Le prove trovate dagli investigatori

Dai riscontri degli investigatori italiani, l’ossatura della vicenda sarebbe vera: l’indossatrice è stata sia nel negozio dove ha detto di essere stata rapita sia nella macchina dell’uomo polacco arrestato per il sequestro. Nel suo sangue sono state trovate tracce di chetamina, usata per narcotizzarla, e nella baita dove è stata segregata ci sono segni della sua presenza.

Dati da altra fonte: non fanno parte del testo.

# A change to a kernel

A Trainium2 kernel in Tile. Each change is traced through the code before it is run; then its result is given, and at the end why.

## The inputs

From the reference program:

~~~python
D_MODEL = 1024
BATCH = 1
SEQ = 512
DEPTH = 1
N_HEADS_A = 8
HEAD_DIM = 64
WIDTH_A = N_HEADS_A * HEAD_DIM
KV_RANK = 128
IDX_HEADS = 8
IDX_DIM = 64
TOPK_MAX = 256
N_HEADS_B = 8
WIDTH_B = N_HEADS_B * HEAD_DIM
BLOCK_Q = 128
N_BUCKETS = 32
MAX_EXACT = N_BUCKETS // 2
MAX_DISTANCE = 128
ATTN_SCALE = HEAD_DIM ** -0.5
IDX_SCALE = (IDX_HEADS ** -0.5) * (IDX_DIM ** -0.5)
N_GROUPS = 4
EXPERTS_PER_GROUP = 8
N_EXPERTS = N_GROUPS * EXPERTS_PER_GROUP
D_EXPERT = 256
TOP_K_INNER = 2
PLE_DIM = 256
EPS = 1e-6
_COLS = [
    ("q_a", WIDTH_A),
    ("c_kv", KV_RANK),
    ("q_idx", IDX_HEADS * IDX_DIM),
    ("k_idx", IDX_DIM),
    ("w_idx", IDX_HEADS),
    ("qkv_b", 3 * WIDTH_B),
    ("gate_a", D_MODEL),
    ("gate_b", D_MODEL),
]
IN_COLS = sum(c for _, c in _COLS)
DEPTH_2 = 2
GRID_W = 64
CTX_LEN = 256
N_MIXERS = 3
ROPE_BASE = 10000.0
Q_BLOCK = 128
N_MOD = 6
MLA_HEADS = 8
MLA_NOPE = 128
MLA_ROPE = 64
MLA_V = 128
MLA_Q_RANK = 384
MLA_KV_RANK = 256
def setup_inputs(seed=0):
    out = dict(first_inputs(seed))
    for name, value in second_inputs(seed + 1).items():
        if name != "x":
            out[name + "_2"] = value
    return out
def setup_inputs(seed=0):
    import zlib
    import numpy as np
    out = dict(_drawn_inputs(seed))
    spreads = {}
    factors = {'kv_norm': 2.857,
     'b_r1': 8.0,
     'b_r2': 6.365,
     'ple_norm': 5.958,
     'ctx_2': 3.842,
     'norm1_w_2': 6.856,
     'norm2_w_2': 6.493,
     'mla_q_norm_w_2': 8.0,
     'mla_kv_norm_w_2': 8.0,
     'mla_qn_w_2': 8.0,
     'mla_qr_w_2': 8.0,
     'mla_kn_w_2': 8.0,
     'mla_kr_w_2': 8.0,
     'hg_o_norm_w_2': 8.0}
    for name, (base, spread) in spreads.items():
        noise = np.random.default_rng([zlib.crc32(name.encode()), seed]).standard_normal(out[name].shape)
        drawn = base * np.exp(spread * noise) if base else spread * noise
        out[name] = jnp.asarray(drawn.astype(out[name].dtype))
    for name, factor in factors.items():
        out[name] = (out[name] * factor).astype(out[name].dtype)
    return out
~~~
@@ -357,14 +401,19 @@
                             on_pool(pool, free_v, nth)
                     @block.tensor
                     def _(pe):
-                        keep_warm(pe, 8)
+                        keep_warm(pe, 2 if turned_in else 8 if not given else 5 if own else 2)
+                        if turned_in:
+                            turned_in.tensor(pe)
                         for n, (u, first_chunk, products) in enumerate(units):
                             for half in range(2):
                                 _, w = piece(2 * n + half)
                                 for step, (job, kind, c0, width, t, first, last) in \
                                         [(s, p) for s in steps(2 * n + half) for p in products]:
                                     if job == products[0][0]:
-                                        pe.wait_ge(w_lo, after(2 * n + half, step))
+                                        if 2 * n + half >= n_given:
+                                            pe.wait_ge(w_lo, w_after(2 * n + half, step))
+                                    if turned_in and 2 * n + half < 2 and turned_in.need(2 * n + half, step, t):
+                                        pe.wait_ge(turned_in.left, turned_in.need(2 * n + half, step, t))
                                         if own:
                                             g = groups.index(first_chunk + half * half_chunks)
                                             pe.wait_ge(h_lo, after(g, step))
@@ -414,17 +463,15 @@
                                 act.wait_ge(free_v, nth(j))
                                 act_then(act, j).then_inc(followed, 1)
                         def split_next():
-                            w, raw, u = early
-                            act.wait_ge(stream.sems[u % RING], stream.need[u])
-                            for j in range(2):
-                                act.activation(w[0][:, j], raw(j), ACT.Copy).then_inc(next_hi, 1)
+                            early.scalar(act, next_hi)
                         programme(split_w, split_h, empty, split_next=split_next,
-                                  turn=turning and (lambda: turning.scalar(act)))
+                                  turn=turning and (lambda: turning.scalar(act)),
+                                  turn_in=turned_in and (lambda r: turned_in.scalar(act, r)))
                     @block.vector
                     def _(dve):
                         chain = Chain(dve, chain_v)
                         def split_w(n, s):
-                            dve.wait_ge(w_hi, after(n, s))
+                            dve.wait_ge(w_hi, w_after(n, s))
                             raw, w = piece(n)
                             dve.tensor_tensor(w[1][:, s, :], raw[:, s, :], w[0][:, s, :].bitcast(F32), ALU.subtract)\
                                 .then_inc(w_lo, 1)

Inoltre, dal computer del rapitore sono stati messi gli annunci di vendita della ragazza e sono state inviate le richieste di riscatto all’agente della 20enne.

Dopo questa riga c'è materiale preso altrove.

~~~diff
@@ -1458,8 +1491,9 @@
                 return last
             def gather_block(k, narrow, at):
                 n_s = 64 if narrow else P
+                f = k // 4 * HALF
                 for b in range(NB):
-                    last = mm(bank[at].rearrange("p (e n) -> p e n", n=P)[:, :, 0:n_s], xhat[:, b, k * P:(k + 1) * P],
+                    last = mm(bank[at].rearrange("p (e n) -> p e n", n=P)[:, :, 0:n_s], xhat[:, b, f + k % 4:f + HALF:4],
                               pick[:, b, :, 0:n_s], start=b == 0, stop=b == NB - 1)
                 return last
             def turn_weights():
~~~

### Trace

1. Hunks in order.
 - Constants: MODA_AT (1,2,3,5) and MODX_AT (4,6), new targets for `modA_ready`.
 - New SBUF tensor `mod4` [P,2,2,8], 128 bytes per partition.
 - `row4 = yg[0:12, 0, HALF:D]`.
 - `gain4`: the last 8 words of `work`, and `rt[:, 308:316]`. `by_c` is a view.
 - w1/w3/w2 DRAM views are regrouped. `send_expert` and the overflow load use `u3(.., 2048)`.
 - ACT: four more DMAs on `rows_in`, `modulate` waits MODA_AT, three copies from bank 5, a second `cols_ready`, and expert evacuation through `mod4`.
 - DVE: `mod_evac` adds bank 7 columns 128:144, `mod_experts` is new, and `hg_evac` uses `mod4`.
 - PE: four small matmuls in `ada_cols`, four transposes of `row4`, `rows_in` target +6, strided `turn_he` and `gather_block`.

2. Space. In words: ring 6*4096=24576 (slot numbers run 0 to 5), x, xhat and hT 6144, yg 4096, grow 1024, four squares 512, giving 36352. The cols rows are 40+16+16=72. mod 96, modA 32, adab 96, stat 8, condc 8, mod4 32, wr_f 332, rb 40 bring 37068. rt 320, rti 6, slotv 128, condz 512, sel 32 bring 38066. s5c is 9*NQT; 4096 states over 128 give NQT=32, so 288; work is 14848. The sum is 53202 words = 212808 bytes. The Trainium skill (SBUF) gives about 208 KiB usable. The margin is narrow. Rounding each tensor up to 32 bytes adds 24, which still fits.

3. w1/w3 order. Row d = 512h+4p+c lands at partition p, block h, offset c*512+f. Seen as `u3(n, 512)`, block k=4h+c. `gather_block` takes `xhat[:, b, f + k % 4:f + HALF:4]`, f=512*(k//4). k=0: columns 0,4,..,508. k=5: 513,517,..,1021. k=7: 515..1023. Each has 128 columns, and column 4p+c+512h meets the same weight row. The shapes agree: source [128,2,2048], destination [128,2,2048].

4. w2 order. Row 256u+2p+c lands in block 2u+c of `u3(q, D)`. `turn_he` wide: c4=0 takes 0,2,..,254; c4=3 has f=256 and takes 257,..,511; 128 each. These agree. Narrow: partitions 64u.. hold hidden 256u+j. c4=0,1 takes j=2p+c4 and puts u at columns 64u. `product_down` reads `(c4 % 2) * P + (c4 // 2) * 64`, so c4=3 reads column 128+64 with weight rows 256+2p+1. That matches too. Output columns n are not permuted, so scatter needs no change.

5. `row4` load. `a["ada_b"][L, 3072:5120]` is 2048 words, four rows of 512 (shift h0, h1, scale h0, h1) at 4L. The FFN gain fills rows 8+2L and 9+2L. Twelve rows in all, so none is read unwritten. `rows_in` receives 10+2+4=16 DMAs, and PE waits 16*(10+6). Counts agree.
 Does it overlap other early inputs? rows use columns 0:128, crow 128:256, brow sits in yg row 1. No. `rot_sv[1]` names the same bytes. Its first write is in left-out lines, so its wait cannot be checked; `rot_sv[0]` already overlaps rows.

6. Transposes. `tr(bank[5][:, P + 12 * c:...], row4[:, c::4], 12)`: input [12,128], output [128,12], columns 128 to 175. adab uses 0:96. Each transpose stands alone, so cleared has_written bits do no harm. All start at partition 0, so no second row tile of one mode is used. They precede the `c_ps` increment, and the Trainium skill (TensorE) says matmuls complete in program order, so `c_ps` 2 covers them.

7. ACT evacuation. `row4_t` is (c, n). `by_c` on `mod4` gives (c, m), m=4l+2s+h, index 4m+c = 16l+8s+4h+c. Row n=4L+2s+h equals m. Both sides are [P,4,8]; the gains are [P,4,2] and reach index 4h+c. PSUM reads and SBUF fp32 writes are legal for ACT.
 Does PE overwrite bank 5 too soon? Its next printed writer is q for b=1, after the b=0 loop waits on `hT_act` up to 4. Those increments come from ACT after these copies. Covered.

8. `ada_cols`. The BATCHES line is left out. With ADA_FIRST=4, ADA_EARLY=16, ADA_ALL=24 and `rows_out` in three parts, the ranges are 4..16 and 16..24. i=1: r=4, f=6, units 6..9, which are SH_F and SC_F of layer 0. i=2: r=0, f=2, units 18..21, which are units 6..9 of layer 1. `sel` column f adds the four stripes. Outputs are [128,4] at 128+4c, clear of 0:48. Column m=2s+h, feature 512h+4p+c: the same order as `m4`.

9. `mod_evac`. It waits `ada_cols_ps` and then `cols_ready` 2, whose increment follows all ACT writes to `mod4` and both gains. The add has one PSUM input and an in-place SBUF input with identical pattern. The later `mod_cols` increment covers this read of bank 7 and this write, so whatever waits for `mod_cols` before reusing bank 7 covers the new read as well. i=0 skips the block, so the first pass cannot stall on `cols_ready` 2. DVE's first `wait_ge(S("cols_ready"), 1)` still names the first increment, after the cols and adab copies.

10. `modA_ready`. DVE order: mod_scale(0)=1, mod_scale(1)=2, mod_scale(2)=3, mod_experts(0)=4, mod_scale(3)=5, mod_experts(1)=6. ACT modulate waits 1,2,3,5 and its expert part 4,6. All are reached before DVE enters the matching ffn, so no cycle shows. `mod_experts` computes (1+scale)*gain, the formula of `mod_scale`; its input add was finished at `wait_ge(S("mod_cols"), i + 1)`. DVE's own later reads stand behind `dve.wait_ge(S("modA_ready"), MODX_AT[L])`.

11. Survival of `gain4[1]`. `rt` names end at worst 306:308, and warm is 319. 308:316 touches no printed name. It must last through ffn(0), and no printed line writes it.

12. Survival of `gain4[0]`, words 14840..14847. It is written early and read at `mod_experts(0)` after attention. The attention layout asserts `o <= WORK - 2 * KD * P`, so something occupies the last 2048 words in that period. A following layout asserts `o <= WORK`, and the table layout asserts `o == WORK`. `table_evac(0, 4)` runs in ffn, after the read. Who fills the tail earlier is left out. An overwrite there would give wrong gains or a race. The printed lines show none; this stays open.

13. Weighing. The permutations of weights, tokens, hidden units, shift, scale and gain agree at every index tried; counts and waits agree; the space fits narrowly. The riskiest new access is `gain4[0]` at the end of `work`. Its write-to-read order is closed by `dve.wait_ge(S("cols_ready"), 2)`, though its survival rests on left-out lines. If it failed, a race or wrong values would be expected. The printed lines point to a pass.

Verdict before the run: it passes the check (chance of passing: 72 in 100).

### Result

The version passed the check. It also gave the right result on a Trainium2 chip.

La liberazione in consolato

Sono alcuni dettagli a spingere gli investigatori ad ulteriori accertamenti, tra cui il fatto che il sequestratore abbia accompagnato personalmente la modella al consolato, un luogo che per motivi di sicurezza pubblica è presidiato da militari. E dove, infatti, l’uomo è stato subito arrestato. Anche la motivazione della liberazione appare strana: i criminali avrebbero bloccato l'operazione dopo aver appreso che la ragazza è madre di un bimbo di due anni.

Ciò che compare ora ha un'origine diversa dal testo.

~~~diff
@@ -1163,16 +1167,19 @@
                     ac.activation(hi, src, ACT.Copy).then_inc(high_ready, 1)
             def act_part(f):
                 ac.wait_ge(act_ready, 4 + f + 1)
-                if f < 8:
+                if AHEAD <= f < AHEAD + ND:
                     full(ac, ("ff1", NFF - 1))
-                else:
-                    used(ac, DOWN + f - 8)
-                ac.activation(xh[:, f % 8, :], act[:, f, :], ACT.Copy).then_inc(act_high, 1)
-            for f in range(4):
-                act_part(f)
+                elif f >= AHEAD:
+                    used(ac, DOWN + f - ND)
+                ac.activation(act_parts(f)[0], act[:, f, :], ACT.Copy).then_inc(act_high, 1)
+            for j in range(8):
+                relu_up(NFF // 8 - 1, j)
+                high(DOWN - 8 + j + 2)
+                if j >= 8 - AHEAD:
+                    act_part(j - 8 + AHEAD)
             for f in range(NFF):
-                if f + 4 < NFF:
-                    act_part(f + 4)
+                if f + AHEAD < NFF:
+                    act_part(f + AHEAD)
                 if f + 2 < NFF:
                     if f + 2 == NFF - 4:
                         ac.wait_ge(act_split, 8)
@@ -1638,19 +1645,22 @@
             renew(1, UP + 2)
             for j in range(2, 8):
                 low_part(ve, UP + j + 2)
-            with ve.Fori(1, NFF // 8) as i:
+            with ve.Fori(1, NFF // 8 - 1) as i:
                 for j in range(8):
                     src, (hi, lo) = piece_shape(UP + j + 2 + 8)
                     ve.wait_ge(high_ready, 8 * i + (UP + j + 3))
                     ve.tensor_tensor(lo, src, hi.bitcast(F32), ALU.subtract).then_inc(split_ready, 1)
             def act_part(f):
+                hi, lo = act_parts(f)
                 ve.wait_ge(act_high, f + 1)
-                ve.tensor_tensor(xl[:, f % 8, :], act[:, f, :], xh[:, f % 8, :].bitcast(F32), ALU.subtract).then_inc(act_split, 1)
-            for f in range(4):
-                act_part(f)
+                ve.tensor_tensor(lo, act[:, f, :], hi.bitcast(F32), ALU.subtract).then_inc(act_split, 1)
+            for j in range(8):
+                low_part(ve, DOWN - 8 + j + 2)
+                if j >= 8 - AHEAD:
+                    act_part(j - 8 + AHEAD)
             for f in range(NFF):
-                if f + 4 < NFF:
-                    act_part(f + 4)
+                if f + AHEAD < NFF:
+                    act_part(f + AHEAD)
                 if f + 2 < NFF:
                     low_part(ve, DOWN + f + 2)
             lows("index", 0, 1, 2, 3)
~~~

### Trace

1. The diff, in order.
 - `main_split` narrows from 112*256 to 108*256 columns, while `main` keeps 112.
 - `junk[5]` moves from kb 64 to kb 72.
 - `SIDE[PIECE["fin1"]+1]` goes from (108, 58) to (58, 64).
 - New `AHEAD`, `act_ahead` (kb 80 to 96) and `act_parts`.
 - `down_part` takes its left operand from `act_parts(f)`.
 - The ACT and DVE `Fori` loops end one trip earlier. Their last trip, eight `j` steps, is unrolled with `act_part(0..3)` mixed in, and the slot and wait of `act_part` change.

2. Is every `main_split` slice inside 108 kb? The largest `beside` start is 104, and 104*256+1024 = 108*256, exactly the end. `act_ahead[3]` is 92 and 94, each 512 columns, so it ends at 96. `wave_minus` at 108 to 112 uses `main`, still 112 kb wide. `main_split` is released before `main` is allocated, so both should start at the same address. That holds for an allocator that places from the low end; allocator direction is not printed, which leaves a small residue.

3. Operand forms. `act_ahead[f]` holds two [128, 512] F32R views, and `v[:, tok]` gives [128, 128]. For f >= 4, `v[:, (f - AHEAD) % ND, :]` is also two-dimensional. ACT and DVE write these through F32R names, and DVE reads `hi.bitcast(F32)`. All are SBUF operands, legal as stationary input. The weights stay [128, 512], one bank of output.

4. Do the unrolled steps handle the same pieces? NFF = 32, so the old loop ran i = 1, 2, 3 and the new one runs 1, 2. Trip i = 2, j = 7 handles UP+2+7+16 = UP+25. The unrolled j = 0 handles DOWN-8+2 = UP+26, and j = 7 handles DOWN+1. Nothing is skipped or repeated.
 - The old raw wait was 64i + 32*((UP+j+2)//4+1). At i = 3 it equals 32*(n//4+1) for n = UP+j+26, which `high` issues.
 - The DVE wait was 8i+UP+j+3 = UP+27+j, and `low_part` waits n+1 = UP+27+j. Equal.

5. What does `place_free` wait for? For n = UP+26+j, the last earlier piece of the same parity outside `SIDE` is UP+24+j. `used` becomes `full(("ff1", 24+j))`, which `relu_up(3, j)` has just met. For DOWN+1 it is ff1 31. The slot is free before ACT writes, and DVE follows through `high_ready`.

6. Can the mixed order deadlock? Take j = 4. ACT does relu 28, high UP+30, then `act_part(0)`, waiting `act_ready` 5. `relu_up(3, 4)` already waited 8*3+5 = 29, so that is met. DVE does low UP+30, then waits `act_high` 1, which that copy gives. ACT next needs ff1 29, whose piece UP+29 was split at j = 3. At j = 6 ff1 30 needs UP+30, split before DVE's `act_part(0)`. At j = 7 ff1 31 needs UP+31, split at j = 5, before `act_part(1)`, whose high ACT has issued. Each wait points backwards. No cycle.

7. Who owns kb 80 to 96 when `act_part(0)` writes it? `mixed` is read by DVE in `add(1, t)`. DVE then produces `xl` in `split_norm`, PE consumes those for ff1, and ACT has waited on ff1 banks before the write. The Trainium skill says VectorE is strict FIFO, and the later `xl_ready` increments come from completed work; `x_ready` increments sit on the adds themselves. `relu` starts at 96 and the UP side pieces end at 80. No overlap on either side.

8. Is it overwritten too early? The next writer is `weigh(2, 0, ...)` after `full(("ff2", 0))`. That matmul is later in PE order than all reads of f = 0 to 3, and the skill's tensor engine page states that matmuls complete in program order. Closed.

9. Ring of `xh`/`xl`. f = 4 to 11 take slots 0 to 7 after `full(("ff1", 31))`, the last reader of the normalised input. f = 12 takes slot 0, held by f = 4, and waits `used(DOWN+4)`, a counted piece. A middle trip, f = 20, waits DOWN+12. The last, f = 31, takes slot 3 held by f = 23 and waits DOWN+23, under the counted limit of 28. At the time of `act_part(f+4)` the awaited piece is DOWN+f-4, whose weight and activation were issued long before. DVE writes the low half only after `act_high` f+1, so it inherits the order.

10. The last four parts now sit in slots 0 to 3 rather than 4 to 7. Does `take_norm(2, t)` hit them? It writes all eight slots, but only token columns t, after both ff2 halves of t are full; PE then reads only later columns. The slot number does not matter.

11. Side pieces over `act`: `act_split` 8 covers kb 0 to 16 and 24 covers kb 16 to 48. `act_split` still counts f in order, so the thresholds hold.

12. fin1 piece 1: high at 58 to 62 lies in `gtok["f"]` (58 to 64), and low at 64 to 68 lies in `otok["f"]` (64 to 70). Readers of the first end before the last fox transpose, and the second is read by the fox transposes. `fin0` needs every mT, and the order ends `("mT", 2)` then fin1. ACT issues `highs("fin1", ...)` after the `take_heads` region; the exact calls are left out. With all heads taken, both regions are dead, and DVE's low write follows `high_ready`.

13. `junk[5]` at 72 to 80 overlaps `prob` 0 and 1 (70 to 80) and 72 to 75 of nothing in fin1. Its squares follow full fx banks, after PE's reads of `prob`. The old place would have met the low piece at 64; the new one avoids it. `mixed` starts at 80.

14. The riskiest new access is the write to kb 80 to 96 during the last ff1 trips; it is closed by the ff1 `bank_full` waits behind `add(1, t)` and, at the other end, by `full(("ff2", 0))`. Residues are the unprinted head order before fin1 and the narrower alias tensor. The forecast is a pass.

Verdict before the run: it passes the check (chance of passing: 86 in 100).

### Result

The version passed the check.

La leucemia e il racconto dei vicini

Non ci sono neanche prove che avvalorino la storia raccontata dal polacco, che ha detto di aver rapito la ragazza su ordine di un gruppo di cittadini rumeni di Birmingham perché malato di leucemia e bisognoso di soldi per le cure. Inoltre, i vicini di casa lo avrebbero descritto come un uomo strano, che una volta uscito per andare a lavorare tornava a casa ogni mezz’ora e spesso passeggiava con un topo sulla spalla: una figura che, secondo i tabloid inglesi, non sembrerebbe combaciare con quella di uno spietato criminale.

 

"E' una storia strana ma del tutto vera", ribadisce però Francesco Pesce, il legale italiano di Chloe Ayling.
 

Il giubbotto di pelle

Da chiarire anche alcuni particolari dell’aggressione. La ragazza ha raccontato di essere stata drogata con un’iniezione di chetamina mentre ancora indossava il giubbotto di pelle, forse troppo spesso perché l’ago potesse bucarlo. Inoltre, la sostanza usata è molto pericolosa e difficile da dosare nel modo giusto per evitare il rischio di uccidere la persona a cui la si sta iniettando.

Il negozio di scarpe

Da verificare anche alcune testimonianze secondo cui la modella e l’uomo sarebbero stati visti, poco prima dell’arrivo in consolato, fare acquisti in un negozio di alimentari e in uno di scarpe. Secondo l’avvocato della ragazza, in quel momento la 20enne sarebbe stata in un momento di sudditanza psicologica.

L’agente misterioso

A insospettire i media è anche la figura dell’agente della ragazza, che continua a rimanere anonimo nonostante il suo ruolo centrale: è lui che ha concordato il finto servizio fotografico a Milano dove è stata poi rapita la modella.